DATA FOR PROCESSING »
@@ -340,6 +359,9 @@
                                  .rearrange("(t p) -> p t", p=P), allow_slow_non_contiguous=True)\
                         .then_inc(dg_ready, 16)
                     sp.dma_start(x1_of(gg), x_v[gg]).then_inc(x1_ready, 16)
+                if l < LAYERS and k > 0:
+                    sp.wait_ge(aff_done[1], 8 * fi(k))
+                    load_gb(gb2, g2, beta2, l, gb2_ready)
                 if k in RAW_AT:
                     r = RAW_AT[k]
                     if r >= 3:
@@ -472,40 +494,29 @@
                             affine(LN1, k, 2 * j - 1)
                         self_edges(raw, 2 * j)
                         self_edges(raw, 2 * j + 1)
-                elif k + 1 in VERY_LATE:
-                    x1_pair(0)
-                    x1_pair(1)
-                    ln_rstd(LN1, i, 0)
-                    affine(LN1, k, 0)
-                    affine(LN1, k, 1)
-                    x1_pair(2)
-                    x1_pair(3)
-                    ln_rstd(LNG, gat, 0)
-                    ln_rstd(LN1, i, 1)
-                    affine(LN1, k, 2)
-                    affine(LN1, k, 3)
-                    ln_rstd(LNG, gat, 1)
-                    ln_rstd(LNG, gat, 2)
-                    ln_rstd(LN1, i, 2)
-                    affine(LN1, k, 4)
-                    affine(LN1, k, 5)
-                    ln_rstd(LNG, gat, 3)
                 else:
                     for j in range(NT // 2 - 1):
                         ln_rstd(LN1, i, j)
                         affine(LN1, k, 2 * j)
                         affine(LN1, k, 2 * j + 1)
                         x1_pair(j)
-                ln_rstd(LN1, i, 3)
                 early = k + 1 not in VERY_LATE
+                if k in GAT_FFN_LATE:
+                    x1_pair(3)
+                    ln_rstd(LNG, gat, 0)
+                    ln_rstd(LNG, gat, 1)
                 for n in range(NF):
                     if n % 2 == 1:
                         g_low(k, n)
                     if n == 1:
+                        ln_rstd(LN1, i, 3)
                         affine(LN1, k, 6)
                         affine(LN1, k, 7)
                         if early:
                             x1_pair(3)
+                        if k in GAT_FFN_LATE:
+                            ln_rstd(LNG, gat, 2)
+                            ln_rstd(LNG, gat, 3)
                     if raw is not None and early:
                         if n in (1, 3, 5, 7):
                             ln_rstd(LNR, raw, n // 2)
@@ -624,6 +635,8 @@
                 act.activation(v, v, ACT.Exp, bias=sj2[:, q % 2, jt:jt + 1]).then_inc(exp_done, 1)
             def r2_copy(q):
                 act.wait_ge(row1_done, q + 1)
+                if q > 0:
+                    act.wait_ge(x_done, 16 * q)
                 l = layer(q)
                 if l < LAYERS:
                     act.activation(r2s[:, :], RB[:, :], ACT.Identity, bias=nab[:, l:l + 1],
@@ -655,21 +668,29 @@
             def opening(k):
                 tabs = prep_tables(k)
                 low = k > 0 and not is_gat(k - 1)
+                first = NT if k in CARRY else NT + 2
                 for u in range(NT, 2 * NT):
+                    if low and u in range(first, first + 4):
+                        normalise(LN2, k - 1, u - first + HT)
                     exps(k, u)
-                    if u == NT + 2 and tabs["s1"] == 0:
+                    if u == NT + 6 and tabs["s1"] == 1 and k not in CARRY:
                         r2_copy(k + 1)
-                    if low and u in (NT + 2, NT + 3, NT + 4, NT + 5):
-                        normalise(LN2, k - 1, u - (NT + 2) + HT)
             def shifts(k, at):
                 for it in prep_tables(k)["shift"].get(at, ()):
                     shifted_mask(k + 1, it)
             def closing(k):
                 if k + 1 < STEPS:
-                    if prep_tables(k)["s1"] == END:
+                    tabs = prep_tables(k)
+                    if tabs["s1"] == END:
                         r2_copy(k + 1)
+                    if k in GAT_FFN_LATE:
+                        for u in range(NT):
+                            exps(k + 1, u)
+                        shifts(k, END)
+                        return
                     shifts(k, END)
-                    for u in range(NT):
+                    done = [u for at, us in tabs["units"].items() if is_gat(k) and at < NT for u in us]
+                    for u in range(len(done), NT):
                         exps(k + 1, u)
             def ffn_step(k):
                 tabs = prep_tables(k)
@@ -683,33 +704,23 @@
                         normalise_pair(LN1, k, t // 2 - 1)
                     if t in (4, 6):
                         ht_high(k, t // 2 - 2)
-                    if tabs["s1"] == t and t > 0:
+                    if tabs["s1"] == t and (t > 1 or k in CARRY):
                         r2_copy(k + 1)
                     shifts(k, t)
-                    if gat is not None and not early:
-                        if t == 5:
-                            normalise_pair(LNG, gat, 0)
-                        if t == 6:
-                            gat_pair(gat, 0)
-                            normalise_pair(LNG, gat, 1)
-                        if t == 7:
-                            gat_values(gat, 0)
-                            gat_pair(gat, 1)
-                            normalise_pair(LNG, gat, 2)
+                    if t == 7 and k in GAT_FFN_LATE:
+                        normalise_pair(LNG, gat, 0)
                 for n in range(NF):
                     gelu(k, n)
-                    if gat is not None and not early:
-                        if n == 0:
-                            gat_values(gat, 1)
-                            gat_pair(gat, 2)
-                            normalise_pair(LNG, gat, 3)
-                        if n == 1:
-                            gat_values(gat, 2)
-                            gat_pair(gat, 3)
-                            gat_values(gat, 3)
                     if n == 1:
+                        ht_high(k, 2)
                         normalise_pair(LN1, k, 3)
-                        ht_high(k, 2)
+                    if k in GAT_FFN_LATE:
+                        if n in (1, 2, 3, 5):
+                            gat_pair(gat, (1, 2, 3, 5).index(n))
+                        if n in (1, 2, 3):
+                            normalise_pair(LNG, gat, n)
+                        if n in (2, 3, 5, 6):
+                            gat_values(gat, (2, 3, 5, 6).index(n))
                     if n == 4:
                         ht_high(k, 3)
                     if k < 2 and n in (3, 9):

TASK INSTRUCTIONS » Your answer should be the lines of the records that include the word "tabs".

RESPONSE TO THE EXERCISE »
                 tabs = prep_tables(k)
-                    if u == NT + 2 and tabs["s1"] == 0:
+                    if u == NT + 6 and tabs["s1"] == 1 and k not in CARRY:
+                    tabs = prep_tables(k)
+                    if tabs["s1"] == END:
+                    done = [u for at, us in tabs["units"].items() if is_gat(k) and at < NT for u in us]
                 tabs = prep_tables(k)
-                    if tabs["s1"] == t and t > 0:
+                    if tabs["s1"] == t and (t > 1 or k in CARRY):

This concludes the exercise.